就在肖红检查吕胜的工具磨细了没有的时候,吕胜的汉显BP机突然“吱吱吱,吱吱吱”的响了起来。这突然的叫声对吕胜来说无疑是致命的一击,他的枪一下子就举不起来了。

  吕胜非常懊恼地拿过BP机一看,只见上面显示着“在你办公室,有重要情况。魏一吉。”

  “这个兔崽子。”吕胜把BP机往床上一扔骂道,“奶奶的,早不叫晚不叫,偏偏这个时候叫。”

  肖红拿起BP机看了一下,把它塞到枕头底下,把吕胜拉到身上说:“别生气了,不让它叫了,我给你叫。”

  肖红忙活了半天,也没把吕胜的旗杆给竖直咾。

  吕胜亲了肖红一口说:“对不起了。我先回厂子看看。”说完,他拿出在郑州给她买的衣服说,“你穿上试试,看合身不。”

  肖红穿上吕胜递给她的一身粉色的长裙,在房间了走了几圈,又到镜子跟前照了照,笑着说:“挺合身的。你真会买衣服啊。”说完,吊着吕胜的脖子又亲了他一下。

  吕胜回到厂子里,蹀躞着个脸看了魏一吉一眼,就坐在了椅子上。

  魏一吉自从到了扳倒井酒厂以后,除了干活卖力气以外,还时不时的跟原来在高苑酒厂的工友们一道说说吕胜的坏话,骂骂吕胜的娘。

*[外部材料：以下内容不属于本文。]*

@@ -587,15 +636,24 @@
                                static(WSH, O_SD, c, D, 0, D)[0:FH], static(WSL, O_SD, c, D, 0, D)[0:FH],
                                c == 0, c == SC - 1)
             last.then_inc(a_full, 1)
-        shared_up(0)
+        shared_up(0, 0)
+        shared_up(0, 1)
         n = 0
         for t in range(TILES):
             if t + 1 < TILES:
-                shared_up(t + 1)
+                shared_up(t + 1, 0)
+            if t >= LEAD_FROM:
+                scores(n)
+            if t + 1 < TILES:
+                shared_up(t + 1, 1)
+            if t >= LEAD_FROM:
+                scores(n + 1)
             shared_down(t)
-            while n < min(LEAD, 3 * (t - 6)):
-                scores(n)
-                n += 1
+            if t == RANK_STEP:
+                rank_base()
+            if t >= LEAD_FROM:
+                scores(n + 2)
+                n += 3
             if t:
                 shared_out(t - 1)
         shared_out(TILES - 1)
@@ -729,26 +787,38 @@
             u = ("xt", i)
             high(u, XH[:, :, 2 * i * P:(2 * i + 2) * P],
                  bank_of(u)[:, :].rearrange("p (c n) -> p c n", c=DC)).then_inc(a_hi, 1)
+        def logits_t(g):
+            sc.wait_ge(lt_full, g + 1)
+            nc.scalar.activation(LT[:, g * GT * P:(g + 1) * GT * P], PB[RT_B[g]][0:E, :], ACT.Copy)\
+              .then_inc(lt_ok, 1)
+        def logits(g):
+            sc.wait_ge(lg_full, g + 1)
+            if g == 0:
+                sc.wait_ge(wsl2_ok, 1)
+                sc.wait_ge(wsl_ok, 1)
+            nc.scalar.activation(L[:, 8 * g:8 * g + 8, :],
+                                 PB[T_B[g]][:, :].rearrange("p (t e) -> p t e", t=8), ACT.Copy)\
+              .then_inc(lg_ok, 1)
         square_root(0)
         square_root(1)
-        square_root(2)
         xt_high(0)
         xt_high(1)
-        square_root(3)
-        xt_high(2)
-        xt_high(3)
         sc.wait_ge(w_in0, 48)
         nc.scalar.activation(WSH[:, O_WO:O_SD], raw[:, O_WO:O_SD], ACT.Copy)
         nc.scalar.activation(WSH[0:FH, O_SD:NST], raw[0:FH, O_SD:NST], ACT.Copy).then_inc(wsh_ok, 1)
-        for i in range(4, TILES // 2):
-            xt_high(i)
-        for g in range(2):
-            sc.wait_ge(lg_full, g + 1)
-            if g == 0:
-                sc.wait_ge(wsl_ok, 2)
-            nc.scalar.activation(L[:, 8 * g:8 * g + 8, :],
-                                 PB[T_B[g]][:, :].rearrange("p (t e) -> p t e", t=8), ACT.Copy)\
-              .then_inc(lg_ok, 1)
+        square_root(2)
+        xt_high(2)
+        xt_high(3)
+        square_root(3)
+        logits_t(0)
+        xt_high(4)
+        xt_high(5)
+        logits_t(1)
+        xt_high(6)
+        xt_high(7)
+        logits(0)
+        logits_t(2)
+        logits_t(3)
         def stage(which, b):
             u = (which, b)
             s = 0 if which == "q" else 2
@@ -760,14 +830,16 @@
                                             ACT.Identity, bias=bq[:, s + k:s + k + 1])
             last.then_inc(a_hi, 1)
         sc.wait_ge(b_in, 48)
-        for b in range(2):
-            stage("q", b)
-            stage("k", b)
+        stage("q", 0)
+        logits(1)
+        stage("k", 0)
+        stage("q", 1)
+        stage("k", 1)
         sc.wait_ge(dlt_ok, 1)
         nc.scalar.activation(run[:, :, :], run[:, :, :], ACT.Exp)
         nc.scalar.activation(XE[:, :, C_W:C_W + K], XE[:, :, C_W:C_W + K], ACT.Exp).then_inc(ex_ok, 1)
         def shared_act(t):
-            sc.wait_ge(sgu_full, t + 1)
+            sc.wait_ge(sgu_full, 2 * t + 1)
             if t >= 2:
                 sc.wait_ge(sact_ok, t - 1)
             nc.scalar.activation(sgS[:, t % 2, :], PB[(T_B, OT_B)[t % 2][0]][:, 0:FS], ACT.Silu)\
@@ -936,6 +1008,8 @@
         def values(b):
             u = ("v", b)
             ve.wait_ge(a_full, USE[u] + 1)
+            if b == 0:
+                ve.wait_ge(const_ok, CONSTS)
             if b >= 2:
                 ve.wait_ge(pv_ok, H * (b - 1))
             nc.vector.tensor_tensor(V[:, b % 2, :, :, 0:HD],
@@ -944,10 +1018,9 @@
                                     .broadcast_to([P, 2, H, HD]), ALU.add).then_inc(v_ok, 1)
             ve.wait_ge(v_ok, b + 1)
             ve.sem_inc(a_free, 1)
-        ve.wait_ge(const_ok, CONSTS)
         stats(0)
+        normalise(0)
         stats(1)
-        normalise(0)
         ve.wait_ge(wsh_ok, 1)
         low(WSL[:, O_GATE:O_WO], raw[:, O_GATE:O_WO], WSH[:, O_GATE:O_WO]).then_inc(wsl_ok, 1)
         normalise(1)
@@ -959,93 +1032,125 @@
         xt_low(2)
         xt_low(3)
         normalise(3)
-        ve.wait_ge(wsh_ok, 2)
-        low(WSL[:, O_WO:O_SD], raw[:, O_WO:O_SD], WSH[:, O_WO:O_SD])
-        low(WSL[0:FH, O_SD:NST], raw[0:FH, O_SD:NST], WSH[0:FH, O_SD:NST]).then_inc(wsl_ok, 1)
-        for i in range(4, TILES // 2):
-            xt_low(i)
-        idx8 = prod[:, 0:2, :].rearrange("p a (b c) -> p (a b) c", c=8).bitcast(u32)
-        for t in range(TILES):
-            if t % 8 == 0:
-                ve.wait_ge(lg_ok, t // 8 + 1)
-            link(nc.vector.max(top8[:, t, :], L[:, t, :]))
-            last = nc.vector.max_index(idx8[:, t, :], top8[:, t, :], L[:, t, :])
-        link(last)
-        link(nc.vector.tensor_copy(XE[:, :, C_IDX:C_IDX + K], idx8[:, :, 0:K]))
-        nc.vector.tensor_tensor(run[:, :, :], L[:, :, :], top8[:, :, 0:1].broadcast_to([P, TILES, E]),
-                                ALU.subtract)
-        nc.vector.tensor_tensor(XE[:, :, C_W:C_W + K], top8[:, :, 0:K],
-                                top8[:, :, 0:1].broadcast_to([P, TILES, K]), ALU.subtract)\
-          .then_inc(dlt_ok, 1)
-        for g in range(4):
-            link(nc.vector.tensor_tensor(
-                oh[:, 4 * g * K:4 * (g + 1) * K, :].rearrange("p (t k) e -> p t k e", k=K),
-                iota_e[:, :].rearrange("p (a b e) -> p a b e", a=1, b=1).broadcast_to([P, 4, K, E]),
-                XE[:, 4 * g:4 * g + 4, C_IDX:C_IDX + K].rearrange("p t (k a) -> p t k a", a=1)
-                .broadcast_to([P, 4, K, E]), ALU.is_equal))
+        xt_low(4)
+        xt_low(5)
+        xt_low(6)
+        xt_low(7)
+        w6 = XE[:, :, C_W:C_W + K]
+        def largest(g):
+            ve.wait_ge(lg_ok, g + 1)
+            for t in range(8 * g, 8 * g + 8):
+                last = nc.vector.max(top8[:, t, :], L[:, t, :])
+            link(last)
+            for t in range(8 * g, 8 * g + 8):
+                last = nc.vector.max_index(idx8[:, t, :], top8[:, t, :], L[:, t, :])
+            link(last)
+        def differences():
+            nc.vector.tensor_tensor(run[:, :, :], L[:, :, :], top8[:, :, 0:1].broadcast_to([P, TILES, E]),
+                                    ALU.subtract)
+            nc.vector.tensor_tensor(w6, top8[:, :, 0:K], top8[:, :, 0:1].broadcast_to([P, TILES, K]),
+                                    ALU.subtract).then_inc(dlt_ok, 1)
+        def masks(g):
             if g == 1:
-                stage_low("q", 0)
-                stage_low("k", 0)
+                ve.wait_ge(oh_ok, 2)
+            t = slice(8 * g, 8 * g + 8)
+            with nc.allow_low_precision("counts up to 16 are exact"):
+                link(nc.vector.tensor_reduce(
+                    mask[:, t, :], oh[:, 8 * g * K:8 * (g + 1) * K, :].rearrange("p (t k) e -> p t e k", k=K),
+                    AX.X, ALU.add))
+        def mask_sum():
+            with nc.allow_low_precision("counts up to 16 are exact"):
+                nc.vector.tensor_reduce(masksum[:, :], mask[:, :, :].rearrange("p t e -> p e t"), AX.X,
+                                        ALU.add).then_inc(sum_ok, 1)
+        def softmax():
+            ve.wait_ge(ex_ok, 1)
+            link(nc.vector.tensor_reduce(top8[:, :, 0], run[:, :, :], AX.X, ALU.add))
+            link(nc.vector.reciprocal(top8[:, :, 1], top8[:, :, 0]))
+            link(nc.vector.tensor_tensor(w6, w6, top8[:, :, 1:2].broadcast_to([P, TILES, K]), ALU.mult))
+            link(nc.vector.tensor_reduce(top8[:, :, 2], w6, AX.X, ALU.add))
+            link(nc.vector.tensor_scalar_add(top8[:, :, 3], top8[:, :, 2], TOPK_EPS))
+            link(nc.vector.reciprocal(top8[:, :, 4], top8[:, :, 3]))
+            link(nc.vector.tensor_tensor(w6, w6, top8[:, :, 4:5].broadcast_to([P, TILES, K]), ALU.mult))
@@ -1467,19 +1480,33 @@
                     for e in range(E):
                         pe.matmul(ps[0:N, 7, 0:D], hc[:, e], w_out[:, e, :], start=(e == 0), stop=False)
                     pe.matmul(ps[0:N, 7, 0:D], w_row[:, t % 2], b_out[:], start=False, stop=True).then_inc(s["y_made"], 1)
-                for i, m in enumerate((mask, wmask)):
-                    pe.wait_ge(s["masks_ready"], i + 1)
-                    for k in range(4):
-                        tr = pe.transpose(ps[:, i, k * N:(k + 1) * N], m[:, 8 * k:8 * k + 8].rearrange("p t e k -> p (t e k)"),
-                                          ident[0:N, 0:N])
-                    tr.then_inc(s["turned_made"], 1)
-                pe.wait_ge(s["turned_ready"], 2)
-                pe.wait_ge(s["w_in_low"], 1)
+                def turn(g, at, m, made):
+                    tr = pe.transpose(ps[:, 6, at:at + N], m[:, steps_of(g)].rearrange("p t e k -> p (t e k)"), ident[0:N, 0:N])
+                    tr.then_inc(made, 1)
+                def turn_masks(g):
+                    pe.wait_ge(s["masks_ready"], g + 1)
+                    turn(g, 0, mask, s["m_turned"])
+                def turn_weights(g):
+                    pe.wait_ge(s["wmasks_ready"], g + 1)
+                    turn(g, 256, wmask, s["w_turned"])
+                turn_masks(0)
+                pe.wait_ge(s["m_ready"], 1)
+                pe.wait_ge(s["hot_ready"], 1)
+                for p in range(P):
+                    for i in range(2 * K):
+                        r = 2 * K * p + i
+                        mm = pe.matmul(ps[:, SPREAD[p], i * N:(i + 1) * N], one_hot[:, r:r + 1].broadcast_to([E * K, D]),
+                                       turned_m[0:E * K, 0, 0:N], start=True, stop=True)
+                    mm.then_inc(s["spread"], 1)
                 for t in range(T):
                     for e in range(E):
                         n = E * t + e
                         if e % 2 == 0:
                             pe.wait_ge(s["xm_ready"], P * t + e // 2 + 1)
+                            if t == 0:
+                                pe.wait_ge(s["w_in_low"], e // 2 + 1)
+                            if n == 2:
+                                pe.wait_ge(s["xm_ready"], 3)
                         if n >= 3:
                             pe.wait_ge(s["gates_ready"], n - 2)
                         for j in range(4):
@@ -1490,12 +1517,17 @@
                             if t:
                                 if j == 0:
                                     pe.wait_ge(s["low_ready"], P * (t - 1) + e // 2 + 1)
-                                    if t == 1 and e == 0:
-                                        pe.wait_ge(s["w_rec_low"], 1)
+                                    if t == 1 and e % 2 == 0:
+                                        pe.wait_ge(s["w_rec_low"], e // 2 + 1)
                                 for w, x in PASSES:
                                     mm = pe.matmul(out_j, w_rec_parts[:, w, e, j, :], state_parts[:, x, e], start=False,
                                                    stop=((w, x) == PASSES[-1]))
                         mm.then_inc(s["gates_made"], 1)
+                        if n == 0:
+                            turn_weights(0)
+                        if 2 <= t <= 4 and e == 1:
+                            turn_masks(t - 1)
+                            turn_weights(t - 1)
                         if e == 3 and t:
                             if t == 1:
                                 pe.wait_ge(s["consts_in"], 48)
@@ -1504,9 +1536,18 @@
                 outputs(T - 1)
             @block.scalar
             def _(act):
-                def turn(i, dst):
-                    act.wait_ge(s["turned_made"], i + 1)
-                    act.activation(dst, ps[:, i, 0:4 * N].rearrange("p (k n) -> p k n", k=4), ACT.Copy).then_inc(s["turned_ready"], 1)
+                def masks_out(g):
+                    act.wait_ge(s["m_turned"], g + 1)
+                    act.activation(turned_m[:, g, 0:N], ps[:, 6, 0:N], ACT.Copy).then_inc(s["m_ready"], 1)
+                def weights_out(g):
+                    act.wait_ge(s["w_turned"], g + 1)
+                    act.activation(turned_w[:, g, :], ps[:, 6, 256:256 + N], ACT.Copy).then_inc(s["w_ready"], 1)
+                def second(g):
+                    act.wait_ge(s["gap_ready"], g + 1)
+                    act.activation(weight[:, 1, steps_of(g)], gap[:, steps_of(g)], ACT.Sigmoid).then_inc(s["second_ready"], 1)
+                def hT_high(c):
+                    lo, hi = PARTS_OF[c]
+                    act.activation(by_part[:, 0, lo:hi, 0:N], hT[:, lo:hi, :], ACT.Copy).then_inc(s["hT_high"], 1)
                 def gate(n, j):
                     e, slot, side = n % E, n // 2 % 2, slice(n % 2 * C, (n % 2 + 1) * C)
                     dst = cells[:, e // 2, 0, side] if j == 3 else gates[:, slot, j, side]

  魏一吉原来在高苑酒厂的酿酒车间干过,虽然干活不怎么卖力气,但会溜须拍马,逢年过节、大事小事的总爱往吕胜家里跑,除了送礼,就是挽起袖子帮着干家务,洗衣服、刷碗、洗菜、切菜什么的,有时连吕胜两口子的内衣内裤都给洗了,再加上他嘴甜,能说会道,很得吕胜赏识,不长时间就被提拔成了车间副主任。

  有一天倒完了一个酒窖的料,大家伙坐在车间外歇歇。平时没出过大力气的魏一吉,背靠在一棵柳树上坐在地上喘着粗气。

  老田凑过来看了看闭着双眼的魏一吉,坐在他旁边的地上,笑着说:“魏大主任,放着清福不享,跑这里卖苦力来了。”

  “兴你来就不兴我来呀。”魏一吉左眼闭着右眼睁开一条缝斜瞅了一眼老田,歪着嘴犟着鼻子说道。

  就在他俩对话的时候,从高苑酒厂过来的几个人也都凑了过来听他俩斗嘴。

  “哈哈哈。您老人家不能跟俺比呀。俺是干力气活的,到哪都是凭力气吃饭。你就不一样了,你是靠舔娘们的裤衩子吃饭的。人家赵厂长可不用你舔腚,你也就没有裤衩子舔了。”老田说完,站起来拍拍腚走了。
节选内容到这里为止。